B. La préservation des droits des bailleurs par la voie indemnitaire

La réformation du jugement sur ce point ne laisse pas les bailleurs sans recours. La cour prend soin de préciser qu’ils « n’ont pas formulé de demande alternative en dommages et intérêts ». Cette mention n’est pas anodine. Elle suggère que l’inexécution avérée des obligations d’entretien aurait pu fonder une action en responsabilité contractuelle.
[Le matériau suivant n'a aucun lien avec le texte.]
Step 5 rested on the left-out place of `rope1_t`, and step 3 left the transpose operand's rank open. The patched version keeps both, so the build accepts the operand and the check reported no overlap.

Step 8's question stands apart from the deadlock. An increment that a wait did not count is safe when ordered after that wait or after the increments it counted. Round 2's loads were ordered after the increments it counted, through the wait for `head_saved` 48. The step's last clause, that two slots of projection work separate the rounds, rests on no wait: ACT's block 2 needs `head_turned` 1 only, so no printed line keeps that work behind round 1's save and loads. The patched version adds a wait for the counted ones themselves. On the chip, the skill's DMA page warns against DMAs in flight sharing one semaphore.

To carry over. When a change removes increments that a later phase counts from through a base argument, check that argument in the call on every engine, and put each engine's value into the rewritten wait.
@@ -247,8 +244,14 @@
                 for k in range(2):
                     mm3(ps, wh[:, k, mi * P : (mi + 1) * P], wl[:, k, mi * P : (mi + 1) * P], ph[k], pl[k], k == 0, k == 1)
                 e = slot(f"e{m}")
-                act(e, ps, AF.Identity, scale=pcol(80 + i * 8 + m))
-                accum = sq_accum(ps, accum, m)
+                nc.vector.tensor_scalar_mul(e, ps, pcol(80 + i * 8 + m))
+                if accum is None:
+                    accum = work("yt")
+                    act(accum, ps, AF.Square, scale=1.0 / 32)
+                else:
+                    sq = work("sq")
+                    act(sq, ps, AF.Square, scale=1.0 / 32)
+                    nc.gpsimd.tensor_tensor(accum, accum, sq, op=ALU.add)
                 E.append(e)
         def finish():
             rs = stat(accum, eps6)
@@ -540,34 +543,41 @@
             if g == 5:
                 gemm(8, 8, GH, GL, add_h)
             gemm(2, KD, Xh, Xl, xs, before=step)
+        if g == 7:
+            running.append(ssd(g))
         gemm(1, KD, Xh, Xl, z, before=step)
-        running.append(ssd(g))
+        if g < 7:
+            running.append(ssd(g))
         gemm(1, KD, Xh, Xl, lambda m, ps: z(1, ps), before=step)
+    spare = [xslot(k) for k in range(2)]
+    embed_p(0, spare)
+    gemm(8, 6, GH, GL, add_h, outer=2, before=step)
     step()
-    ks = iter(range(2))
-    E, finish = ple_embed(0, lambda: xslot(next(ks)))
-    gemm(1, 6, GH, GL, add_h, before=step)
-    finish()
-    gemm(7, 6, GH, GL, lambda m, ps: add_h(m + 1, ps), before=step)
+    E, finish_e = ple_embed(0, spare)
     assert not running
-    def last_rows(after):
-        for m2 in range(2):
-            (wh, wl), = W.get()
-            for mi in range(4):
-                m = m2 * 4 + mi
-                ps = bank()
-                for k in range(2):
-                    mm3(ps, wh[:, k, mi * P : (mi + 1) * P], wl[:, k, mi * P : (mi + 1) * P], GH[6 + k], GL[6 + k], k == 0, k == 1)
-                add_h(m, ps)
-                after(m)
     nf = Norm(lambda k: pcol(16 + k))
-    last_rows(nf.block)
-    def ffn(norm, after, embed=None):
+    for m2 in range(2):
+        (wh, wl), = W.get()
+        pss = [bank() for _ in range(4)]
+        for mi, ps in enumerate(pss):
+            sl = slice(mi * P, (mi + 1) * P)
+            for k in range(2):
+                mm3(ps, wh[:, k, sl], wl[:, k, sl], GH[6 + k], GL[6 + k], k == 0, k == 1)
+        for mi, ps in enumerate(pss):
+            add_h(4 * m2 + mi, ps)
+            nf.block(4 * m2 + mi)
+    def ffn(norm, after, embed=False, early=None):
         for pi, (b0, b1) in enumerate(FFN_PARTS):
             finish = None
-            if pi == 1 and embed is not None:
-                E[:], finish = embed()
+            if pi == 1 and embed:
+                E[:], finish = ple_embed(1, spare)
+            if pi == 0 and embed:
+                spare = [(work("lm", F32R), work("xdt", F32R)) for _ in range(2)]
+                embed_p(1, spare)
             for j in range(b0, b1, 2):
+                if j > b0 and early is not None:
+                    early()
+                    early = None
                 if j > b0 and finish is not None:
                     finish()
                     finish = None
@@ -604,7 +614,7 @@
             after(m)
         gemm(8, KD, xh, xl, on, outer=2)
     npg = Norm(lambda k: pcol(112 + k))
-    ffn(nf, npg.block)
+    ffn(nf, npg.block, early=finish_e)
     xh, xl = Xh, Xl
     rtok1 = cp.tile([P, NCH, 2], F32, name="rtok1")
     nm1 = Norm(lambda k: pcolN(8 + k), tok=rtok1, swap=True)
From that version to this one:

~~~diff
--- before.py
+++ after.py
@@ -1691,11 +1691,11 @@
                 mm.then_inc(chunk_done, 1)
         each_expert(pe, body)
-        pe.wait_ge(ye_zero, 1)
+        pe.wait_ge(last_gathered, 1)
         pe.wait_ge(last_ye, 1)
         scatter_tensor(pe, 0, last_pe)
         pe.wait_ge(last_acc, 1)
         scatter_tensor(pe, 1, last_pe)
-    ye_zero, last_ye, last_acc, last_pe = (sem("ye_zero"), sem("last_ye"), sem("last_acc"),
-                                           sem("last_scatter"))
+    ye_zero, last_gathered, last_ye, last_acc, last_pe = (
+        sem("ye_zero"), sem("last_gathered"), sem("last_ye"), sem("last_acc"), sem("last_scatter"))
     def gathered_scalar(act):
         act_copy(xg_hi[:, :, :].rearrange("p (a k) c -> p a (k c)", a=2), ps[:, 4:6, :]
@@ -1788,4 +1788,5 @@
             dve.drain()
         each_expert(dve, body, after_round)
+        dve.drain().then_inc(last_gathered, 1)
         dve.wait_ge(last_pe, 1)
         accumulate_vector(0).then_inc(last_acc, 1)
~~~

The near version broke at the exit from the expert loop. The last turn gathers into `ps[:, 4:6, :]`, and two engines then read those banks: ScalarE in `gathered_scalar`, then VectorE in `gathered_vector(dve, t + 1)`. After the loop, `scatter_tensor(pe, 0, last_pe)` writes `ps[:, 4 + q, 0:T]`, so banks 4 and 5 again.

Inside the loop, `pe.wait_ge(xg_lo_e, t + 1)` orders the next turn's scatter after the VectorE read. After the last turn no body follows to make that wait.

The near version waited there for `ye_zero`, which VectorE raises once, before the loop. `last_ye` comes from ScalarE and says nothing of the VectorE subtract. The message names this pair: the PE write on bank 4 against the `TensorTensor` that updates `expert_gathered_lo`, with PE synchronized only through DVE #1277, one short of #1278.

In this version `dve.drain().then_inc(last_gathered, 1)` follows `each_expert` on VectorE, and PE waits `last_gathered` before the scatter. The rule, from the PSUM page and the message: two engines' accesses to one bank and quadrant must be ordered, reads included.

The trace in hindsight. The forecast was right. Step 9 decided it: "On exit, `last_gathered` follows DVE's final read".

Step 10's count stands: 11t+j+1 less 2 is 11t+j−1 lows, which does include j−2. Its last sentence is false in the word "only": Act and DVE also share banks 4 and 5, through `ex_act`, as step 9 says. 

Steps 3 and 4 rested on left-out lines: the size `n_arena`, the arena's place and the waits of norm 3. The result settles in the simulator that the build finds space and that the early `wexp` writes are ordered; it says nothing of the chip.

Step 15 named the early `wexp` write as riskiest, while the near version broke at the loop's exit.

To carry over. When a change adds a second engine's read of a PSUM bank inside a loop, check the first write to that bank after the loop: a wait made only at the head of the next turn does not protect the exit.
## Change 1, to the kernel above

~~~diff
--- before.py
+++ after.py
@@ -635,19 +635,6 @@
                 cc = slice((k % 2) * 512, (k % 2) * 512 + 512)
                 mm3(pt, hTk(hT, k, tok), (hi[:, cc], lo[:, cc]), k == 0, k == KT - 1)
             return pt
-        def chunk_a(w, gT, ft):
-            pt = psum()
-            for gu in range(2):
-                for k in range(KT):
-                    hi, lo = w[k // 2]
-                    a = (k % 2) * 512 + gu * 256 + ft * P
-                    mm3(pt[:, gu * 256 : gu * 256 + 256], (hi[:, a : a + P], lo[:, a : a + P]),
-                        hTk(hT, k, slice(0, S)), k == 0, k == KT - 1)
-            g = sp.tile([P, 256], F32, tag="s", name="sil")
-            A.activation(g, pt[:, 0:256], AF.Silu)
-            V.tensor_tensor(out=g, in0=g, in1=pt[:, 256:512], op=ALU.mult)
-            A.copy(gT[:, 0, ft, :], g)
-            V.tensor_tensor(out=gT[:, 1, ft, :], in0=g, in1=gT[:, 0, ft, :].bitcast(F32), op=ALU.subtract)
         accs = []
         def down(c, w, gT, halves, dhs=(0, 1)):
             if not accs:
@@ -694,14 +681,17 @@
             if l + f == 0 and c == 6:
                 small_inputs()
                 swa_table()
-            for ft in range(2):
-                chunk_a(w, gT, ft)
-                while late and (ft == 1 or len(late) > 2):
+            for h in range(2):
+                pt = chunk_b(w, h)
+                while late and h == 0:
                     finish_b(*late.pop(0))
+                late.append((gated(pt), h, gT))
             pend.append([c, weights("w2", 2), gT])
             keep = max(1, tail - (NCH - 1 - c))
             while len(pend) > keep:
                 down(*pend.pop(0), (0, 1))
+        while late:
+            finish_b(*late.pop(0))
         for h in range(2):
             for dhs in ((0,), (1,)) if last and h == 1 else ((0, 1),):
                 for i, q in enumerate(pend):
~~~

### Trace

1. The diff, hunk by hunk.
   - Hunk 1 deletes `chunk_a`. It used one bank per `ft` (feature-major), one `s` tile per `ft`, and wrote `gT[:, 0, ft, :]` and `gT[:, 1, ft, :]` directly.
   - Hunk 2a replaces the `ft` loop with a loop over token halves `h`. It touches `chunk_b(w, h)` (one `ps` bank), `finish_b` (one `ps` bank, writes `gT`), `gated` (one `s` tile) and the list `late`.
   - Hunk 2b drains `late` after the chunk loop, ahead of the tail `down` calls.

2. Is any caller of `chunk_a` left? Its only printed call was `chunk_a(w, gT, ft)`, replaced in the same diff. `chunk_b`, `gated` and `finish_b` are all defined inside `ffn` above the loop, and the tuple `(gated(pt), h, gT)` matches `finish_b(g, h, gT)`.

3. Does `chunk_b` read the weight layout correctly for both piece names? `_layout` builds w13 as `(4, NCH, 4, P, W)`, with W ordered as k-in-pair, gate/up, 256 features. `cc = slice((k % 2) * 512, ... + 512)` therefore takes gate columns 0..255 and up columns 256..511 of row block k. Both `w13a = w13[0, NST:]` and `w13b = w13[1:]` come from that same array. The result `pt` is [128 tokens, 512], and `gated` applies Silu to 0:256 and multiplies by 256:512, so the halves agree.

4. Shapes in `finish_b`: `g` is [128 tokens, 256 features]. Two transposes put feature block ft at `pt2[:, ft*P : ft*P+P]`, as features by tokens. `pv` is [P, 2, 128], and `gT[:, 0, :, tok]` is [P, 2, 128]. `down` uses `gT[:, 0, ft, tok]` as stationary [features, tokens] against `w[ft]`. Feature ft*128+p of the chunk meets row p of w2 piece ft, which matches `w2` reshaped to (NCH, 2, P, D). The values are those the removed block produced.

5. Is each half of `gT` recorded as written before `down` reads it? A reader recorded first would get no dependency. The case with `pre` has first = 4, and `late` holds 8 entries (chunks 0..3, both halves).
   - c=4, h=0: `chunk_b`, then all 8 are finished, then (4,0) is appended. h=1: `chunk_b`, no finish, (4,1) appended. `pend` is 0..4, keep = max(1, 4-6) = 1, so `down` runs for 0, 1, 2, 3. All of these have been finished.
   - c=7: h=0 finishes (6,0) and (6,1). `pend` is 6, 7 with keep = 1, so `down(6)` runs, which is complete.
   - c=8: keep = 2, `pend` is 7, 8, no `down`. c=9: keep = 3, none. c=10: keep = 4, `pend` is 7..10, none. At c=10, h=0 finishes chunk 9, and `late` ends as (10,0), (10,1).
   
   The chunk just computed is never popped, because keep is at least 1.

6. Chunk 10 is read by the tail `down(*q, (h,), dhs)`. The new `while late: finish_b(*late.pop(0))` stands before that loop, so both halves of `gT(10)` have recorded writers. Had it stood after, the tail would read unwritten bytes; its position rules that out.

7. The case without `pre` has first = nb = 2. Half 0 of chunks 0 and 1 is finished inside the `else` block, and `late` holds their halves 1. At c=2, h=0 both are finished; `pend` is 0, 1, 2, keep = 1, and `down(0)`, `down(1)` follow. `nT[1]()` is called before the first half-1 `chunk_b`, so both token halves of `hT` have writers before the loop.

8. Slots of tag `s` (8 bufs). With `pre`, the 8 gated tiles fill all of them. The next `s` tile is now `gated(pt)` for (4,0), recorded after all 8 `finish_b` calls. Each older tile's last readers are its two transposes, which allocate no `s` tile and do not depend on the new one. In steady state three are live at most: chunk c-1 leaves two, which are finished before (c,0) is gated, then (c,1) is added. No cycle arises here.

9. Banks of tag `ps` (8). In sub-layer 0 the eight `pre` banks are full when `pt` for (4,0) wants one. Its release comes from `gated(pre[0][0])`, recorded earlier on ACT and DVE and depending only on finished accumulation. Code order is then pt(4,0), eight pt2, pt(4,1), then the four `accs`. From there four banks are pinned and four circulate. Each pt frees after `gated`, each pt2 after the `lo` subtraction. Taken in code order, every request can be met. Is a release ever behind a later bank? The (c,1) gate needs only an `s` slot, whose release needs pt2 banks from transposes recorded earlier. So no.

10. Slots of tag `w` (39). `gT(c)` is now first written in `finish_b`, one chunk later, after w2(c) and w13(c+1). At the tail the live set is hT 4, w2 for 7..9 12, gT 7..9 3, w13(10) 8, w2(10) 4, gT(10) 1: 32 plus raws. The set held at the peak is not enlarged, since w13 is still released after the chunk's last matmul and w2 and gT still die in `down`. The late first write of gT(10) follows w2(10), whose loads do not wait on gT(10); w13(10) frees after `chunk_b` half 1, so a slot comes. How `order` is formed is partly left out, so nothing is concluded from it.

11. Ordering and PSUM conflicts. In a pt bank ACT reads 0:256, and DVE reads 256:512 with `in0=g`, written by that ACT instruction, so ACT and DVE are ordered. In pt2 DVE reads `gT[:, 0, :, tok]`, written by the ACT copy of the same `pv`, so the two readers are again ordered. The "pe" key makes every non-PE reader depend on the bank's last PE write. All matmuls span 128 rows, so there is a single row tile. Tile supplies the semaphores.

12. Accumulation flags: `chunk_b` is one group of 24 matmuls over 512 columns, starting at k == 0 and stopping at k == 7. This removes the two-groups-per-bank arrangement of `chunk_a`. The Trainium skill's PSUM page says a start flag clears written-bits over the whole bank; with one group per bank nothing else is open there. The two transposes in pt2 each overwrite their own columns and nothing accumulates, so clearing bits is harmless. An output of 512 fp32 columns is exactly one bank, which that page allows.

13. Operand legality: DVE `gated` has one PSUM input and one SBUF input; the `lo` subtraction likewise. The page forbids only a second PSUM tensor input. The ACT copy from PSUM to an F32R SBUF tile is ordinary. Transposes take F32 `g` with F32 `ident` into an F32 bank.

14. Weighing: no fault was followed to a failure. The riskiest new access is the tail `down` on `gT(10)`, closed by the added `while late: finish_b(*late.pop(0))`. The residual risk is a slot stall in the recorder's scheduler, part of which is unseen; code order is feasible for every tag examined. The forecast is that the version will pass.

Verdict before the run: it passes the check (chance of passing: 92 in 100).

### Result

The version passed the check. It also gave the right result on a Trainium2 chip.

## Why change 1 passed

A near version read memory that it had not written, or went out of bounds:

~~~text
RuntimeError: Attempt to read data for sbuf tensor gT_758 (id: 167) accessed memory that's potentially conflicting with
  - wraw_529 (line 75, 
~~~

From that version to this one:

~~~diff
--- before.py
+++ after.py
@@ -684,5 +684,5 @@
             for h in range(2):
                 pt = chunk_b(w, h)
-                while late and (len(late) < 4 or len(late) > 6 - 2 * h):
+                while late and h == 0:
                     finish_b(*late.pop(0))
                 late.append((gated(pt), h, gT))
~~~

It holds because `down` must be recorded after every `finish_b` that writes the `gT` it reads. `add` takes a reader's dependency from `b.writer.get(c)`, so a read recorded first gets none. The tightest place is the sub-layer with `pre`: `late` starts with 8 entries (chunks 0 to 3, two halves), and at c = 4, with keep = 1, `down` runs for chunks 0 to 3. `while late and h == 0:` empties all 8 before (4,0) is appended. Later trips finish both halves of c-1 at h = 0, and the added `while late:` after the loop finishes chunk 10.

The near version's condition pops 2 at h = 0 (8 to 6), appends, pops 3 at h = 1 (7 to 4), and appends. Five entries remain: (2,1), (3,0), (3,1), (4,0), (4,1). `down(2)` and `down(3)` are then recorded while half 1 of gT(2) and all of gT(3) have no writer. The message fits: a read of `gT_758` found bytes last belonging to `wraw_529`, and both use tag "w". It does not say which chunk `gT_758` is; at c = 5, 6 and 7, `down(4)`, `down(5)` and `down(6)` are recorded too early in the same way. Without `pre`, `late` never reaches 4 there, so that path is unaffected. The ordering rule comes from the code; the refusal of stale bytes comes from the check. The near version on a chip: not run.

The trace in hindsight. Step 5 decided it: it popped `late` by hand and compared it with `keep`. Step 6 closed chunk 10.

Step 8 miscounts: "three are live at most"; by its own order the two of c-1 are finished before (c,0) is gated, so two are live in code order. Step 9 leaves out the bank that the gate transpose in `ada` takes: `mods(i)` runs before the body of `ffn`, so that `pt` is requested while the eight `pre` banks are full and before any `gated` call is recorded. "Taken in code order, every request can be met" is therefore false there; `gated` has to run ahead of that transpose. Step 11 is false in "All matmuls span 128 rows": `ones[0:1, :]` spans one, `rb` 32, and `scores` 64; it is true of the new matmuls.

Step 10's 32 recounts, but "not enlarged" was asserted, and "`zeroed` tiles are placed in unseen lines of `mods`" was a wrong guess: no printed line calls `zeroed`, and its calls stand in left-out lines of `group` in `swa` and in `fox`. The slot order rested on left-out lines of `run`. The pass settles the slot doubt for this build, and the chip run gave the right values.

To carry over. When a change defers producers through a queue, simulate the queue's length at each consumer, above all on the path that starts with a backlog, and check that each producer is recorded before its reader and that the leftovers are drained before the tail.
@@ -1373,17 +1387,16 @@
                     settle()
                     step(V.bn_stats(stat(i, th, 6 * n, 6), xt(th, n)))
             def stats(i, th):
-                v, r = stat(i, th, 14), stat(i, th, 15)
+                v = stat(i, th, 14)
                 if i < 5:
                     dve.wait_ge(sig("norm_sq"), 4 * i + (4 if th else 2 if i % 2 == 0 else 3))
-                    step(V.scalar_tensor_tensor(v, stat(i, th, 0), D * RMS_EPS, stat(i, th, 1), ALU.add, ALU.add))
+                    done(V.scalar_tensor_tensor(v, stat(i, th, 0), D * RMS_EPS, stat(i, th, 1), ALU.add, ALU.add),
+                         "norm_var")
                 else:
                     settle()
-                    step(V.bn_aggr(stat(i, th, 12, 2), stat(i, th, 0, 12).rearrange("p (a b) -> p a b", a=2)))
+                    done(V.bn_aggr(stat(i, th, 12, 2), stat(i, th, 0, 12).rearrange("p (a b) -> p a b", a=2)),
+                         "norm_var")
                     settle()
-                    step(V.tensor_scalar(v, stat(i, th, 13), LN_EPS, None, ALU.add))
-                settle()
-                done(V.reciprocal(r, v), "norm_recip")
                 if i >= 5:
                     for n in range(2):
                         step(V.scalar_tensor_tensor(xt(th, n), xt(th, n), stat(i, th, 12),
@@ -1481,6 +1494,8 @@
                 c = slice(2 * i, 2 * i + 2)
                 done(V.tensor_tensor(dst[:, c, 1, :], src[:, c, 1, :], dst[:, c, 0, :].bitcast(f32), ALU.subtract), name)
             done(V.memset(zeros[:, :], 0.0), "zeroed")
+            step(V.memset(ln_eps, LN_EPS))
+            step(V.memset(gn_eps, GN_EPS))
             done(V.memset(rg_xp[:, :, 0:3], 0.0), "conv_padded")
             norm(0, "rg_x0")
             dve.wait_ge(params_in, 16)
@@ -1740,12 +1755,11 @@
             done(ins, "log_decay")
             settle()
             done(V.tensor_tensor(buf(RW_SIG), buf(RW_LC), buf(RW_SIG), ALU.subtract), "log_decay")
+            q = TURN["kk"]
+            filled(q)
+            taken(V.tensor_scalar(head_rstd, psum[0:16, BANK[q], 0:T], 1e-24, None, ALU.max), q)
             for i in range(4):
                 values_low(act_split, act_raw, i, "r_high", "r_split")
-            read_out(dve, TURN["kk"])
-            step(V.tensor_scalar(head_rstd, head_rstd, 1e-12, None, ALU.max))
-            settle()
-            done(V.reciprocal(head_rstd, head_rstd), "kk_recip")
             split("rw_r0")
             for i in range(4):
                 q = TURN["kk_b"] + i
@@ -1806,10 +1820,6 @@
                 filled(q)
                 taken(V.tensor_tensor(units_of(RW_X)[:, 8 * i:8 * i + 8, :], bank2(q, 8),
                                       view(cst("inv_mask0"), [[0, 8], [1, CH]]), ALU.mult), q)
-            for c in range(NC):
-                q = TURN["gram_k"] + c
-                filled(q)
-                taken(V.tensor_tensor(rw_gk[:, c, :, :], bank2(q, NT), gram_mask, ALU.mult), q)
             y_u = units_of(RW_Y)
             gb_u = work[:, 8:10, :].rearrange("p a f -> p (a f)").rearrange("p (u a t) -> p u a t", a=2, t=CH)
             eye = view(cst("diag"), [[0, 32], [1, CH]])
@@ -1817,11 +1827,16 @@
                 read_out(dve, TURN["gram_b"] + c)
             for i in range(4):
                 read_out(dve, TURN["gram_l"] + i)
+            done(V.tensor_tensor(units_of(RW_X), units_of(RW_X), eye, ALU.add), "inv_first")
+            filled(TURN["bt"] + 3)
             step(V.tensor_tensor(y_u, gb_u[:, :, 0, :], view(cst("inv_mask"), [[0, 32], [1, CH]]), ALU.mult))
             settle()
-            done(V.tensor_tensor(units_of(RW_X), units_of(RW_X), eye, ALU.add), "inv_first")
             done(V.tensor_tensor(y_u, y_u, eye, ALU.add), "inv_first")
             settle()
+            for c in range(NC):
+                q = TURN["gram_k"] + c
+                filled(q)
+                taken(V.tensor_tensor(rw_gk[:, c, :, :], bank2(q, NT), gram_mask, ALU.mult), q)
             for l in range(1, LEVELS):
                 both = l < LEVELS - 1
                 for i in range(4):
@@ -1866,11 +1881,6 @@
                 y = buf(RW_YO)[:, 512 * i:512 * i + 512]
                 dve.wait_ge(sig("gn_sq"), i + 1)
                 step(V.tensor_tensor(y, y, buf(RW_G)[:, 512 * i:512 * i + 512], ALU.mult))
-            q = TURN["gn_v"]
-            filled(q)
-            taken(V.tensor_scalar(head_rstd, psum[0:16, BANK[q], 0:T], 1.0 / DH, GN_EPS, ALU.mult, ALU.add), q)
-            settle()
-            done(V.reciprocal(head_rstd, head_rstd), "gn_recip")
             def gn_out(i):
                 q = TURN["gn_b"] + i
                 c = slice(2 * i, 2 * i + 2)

Le préjudice subi par les bailleurs du fait de l’absence d’entretien de la chaudière et de ramonage de l’insert pourrait se traduire par des dégradations des équipements ou un vieillissement prématuré. Une demande de dommages et intérêts aurait permis d’obtenir une réparation pécuniaire de ce chef de préjudice. L’arrêt laisse ouverte cette possibilité pour une instance ultérieure.

S’agissant des frais irrépétibles de première instance, la cour refuse de remettre en cause la condamnation des locataires à verser 1 300 euros. Elle retient que « M. et Mme ayant dû agir en justice afin de faire valoir leurs droits, l’équité ne justifie pas la remise en cause du principe de leur condamnation ». Cette solution confirme que la réformation partielle du jugement ne remet pas en cause la légitimité de l’action des bailleurs, qui ont obtenu satisfaction sur l’essentiel de leurs demandes.

Source : Cour de cassation – Base Open Data « Judilibre » & « Légifrance ».